20170210:04:40:22:090313 gpsegstart.py_sdw7:gpadmin:sdw7:gpadmin-[INFO]:-Marking failed /data/hawq/segments/3/gpseg38, Unable t
o connect to server, 9

Observe that another check found port 40002 is being used by one Java application - HBase RegionServer.

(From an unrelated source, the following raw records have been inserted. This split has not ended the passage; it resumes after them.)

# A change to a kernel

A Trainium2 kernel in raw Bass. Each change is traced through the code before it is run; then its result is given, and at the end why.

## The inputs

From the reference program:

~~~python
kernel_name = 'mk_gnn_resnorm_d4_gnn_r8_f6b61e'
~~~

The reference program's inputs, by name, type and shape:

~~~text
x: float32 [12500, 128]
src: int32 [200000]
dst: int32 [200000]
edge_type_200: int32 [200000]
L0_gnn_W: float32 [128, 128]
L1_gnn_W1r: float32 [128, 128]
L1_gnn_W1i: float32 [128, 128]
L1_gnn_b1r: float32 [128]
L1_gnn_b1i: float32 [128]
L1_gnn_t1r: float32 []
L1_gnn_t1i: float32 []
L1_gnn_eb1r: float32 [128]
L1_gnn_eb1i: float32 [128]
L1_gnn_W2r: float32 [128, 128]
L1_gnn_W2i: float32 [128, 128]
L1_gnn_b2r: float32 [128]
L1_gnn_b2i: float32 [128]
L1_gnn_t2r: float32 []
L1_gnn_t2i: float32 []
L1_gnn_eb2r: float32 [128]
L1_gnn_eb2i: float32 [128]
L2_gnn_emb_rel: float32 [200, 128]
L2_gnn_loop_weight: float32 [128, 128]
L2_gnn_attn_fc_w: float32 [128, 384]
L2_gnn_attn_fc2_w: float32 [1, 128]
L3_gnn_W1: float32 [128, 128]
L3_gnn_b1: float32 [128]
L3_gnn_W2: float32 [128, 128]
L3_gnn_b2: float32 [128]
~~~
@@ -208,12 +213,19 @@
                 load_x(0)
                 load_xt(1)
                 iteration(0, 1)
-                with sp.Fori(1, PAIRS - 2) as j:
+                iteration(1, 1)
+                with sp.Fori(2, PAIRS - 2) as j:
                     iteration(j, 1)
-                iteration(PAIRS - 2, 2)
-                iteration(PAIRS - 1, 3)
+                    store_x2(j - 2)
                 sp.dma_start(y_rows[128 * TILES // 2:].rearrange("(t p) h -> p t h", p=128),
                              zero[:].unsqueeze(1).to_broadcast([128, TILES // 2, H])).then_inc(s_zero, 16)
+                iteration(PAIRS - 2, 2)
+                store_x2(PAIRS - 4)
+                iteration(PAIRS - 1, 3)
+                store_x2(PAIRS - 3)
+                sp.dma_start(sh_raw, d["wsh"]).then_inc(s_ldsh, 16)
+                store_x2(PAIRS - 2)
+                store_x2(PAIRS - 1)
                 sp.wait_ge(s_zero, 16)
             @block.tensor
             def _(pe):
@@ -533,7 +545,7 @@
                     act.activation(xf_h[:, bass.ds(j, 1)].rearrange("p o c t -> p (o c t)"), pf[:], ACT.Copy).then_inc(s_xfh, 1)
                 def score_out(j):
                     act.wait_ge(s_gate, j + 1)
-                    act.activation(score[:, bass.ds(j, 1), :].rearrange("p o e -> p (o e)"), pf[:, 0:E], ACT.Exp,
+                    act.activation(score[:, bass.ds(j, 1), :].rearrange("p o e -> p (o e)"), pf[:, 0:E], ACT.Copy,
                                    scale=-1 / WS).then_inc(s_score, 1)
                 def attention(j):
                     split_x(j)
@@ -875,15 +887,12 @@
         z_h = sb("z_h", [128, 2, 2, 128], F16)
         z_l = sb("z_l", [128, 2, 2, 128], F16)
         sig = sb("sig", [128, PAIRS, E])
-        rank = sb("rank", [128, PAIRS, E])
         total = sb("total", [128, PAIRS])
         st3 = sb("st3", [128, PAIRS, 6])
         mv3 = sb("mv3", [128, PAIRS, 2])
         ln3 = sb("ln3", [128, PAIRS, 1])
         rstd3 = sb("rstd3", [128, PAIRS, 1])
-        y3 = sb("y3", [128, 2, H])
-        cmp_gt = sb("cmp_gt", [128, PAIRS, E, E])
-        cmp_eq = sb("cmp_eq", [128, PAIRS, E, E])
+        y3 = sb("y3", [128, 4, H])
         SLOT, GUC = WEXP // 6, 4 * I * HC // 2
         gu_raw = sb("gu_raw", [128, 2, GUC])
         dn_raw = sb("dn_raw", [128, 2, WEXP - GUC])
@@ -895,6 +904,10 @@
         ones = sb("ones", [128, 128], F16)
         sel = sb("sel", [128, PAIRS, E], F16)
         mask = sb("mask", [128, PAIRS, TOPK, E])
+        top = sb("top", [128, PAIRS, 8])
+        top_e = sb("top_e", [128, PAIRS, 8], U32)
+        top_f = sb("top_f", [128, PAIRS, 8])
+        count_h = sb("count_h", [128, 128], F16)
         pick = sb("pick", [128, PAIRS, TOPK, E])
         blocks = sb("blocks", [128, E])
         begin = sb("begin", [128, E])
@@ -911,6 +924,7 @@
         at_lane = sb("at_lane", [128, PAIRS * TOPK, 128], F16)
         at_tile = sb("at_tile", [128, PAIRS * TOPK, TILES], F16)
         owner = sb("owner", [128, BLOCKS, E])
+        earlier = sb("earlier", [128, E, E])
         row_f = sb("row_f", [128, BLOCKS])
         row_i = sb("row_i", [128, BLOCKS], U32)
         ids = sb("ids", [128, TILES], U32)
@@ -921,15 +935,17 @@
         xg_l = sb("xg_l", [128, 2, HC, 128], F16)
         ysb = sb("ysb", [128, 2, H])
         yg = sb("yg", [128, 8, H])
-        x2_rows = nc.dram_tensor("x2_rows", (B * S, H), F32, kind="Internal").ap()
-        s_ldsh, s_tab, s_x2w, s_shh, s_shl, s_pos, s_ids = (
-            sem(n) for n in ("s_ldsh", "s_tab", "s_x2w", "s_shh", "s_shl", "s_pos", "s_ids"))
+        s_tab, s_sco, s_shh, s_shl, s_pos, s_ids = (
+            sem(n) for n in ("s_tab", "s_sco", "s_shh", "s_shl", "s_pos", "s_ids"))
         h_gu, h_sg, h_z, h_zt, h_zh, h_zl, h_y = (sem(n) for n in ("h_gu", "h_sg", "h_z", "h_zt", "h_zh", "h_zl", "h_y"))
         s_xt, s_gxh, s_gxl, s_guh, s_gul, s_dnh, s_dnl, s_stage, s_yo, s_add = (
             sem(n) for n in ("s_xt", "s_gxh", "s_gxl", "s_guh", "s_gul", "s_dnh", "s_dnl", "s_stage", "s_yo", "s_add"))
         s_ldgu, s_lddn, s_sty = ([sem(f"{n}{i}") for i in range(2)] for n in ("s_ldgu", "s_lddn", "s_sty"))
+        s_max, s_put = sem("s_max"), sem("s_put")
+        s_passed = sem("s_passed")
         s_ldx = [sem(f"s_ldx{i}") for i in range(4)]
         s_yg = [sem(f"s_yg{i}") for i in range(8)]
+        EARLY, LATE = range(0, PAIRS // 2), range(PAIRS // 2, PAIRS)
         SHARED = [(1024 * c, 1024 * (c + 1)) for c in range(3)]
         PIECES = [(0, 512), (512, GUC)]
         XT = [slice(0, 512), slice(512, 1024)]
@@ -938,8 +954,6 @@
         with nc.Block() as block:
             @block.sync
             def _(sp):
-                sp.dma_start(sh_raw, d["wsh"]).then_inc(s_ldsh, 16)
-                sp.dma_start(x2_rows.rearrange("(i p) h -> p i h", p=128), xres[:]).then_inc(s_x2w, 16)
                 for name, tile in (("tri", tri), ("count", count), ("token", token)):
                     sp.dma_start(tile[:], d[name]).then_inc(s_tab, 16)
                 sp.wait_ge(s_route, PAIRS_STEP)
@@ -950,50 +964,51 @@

[root@sdw7 ~]# netstat -anp|grep 40002
tcp 0 0 10.178.143.146:40002 10.178.143.137:2181 ESTABLISHED 86153/java
[root@sdw7 ~]# ps -ef|grep 86153
hbase 86153 86140 0 04:23 ? 00:00:15 /usr/jdk64/jdk1.7.0_67/bin/java -Dproc_regionserver -XX:OnOutOfMemoryError=kill -9 %p -Xmx1000m -Dhdp.version=3.0.1.0-1 -XX:+UseConcMarkSweepGC -XX:ErrorFile=/var/log/hbase/hs_err_pid%p.log -verbose:gc -XX:+PrintGCDetails -XX:+PrintGCDateStamps -Xloggc:/var/log/hbase/gc.log-201702100423 -Xmn512m -XX:CMSInitiatingOccupancyFraction=70 -Xms4096m -Xmx4096m -Dhbase.log.dir=/var/log/hbase -Dhbase.log.file=hbase-hbase-regionserver-rmisdcaw7.gphd.local.log -Dhbase.home.dir=/usr/phd/current/hbase-regionserver/bin/.. -Dhbase.id.str=hbase -Dhbase.root.logger=INFO,RFA -Djava.library.path=:/usr/phd/3.0.1.0-1/hadoop/lib/native/Linux-amd64-64:/usr/phd/3.0.1.0-1/hadoop/lib/native -Dhbase.security.logger=INFO,RFAS org.apache.hadoop.hbase.regionserver.HRegionServer start

Resolution

Follow these steps to resolve this issue:
 

1. Stop HBase RegionServer Java application on host sdw7 on Ambari Web UI.
2. Start up the HDB cluster.
3. Start HBase RegionServer Java application on host sdw7.